1. Velocity. The Lizards are slender. The Sand-snake, Tephrometopon, is whip-like; even the Cobra has a relatively narrower and longer tail than the Indian specimens, although the number of the vertebrae and of the scales is the same. All the desert-snakes are remarkable for the great number of their ventral shields, two hundred and more.
2. Hard, scaly covering, for instance in Agama, Echis, Gymnodactylus, Teratoscincus; the latter with its fish-like scales is exceptional among Geckos, resembling the likewise deserticolous Geckolepis and Homopholis of Africa.
3. Capacity for digging in the sand in order to escape great cold, or burning heat. All the Lizards and the Tortoise, Testudo horsfieldi, have strong claws. The snakes Typhlops and Eryx dig with their specially modified snouts, and their tails are very short and blunt. The Sand-viper, Echis, has the scales of the back arranged in very oblique rows, so that it can heap sand upon its body by wriggling, shaking, and up-and-down motions of the body. The Agamoid Phrynocephalus does this by means of lateral folds of the skin.
4. Arrangements for running on sand. The lizard Eremias has very large crural shields; Scapteira has the digits broadened out into shovels; others, e.g. Phrynocephalus and Teratoscincus, have long lateral fringes on the digits, a very rare arrangement among Geckos, occurring elsewhere among them only in Ptenopus and Stenodactylus, which are likewise inhabitants of the desert.

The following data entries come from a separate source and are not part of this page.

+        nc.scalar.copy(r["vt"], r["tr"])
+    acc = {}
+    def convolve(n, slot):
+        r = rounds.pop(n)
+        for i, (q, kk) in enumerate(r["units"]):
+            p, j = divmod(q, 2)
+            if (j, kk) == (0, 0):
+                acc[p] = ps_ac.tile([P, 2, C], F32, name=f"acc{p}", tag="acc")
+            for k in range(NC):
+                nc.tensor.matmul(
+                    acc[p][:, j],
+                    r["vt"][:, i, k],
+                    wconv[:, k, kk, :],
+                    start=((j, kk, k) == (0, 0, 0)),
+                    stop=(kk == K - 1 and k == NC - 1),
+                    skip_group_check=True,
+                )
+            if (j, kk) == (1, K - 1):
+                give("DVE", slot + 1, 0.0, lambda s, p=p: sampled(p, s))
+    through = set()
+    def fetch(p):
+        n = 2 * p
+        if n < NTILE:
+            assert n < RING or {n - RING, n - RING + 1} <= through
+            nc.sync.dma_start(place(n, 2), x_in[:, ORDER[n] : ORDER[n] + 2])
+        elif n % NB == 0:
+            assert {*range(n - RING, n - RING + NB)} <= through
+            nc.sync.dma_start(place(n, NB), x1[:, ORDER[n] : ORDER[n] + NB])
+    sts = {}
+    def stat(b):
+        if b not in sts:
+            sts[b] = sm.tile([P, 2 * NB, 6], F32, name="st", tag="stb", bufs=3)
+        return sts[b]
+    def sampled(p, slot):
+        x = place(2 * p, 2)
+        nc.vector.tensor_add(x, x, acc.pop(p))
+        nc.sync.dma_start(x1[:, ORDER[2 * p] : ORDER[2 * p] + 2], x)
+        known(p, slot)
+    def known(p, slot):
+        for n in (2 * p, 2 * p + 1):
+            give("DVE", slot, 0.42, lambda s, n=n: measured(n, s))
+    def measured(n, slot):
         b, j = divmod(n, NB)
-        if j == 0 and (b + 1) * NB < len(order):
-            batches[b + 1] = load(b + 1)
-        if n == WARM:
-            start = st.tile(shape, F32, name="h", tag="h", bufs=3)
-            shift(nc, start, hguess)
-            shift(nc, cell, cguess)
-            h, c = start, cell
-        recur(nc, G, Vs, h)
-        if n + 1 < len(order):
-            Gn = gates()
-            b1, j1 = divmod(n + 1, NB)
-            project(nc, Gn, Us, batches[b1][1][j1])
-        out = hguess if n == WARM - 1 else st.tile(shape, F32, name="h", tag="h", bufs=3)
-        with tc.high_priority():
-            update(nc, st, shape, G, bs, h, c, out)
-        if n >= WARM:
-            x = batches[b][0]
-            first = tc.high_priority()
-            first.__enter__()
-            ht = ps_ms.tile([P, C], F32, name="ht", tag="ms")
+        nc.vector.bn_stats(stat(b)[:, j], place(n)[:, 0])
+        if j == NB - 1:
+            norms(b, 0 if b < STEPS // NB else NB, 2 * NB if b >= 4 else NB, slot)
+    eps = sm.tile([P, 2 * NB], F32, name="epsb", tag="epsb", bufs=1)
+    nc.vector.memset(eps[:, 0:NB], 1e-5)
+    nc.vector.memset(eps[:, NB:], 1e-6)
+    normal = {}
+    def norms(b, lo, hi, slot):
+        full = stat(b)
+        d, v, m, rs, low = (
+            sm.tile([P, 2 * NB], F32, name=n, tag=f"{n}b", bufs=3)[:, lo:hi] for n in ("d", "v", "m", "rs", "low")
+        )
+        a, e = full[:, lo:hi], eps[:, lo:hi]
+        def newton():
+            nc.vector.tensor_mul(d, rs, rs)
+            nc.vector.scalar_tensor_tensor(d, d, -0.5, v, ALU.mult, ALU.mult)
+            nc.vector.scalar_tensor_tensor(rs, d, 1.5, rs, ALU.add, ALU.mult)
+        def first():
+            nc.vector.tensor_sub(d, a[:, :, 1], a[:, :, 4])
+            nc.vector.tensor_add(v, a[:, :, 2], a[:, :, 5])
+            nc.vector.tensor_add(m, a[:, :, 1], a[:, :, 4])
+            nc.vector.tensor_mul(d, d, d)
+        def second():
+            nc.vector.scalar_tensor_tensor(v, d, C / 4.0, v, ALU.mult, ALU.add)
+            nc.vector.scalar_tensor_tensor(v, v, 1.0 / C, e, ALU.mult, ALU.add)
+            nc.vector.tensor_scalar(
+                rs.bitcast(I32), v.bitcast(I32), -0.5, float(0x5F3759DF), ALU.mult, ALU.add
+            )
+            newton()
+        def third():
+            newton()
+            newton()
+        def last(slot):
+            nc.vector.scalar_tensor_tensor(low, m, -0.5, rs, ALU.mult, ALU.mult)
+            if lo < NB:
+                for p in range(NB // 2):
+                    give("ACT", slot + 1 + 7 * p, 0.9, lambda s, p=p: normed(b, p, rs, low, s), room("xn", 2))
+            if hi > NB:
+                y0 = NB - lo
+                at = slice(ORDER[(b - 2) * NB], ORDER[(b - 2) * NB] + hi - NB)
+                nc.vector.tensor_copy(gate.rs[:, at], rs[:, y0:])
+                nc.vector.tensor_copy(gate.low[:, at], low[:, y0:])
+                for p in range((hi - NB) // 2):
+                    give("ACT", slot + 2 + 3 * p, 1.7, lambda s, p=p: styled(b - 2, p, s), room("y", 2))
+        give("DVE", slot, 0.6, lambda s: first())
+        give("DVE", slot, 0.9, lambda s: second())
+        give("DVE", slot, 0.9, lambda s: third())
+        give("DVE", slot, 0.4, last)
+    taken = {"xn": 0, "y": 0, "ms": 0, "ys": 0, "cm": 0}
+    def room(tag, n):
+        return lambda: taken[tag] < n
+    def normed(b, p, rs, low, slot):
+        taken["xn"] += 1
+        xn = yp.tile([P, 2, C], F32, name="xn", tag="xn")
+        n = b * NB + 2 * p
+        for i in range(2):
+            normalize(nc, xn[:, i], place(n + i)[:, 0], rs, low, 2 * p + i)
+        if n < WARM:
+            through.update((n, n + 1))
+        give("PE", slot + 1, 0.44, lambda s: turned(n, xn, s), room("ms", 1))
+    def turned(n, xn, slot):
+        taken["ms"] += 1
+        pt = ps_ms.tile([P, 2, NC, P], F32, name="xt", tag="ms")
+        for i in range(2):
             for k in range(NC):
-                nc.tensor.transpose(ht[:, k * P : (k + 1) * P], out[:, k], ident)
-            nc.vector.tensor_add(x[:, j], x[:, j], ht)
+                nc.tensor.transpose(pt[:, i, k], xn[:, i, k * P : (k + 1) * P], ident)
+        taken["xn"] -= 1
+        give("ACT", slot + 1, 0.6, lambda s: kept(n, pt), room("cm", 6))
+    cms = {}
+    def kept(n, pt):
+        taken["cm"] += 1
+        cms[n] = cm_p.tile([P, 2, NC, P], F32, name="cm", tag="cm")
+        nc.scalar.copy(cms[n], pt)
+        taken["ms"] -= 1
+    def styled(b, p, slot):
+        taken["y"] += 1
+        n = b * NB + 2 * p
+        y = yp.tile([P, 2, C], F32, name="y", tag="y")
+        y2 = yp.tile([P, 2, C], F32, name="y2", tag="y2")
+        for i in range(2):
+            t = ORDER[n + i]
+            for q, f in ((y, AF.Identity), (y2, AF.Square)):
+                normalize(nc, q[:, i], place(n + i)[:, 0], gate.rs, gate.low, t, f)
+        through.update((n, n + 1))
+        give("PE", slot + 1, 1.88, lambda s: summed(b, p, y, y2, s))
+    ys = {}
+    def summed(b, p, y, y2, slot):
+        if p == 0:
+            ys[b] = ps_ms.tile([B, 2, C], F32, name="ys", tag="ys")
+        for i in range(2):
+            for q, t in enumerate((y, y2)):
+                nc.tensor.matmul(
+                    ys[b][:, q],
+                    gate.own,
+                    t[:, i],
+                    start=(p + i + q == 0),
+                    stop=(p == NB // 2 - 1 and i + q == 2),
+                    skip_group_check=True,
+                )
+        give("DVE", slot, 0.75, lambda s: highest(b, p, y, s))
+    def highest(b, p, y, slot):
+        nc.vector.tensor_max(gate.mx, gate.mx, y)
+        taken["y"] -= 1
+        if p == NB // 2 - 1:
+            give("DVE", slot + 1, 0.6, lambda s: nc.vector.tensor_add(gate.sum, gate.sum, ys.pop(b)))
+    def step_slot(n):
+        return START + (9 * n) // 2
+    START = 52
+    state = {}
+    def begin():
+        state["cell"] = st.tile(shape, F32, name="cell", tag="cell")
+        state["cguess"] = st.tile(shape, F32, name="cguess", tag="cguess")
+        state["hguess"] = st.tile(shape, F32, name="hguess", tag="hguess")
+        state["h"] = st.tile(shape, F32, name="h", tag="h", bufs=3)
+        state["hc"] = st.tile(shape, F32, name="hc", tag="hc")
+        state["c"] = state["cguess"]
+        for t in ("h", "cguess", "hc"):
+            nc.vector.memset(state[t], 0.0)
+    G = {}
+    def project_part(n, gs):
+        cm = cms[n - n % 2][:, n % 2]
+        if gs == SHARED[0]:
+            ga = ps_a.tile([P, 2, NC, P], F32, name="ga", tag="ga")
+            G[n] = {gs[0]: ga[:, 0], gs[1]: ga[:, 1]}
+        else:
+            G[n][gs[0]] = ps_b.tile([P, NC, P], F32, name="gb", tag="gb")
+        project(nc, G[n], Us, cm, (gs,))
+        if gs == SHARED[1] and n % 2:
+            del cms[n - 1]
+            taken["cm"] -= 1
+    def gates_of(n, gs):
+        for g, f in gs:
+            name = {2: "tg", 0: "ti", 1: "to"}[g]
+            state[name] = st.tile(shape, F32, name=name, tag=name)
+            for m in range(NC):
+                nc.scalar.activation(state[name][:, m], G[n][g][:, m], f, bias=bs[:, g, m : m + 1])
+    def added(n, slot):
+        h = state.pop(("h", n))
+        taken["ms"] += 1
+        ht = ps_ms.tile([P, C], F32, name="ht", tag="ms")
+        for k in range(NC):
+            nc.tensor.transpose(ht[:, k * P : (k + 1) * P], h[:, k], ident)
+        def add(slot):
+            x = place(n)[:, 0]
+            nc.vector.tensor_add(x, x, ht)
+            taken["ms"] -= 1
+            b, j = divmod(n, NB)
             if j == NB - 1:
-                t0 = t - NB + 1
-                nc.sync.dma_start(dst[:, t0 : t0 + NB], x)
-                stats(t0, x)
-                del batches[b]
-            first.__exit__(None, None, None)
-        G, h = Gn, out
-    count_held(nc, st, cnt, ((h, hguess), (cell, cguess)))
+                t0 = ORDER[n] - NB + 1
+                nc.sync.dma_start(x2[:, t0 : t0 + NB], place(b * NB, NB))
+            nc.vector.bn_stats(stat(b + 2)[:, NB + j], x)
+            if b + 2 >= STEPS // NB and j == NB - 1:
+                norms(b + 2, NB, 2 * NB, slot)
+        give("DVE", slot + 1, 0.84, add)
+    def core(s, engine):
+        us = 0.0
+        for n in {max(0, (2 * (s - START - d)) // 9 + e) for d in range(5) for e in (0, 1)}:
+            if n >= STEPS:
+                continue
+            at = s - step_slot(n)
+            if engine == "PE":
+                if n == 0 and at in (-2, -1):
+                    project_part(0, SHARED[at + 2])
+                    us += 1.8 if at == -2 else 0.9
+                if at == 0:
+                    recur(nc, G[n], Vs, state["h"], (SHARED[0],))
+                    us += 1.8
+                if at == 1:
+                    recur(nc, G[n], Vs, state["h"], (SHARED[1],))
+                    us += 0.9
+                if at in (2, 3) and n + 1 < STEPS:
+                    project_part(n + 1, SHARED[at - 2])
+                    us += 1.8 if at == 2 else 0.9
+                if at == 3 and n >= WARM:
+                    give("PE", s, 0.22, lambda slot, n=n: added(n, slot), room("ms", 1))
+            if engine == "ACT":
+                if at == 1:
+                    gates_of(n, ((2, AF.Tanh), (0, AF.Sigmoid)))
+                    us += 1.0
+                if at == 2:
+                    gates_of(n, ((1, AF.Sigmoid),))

5. Protection against the everlasting, ubiquitous sand. In the digging species the nostrils are directed upwards instead of forwards; in most of the snakes they are protected by complicated valves, or they are reduced to small pin-holes. The eyes of Typhlops are overhung by the head-shields. In Agama and Phrynocephalus the margins of the lids are broadened into plates and are furnished with peculiar scales. In Teratoscincus the upper lid is enlarged. The lizard Mabuia has the lower lid much enlarged, with a transparent window in it, so that the eye can be closed without impeding sight, an arrangement carried to the extreme in Ablepharus, cf. p. 560. The ear-opening is either small, or protected by fringes of scales, or it is abolished, e.g. in Phrynocephalus.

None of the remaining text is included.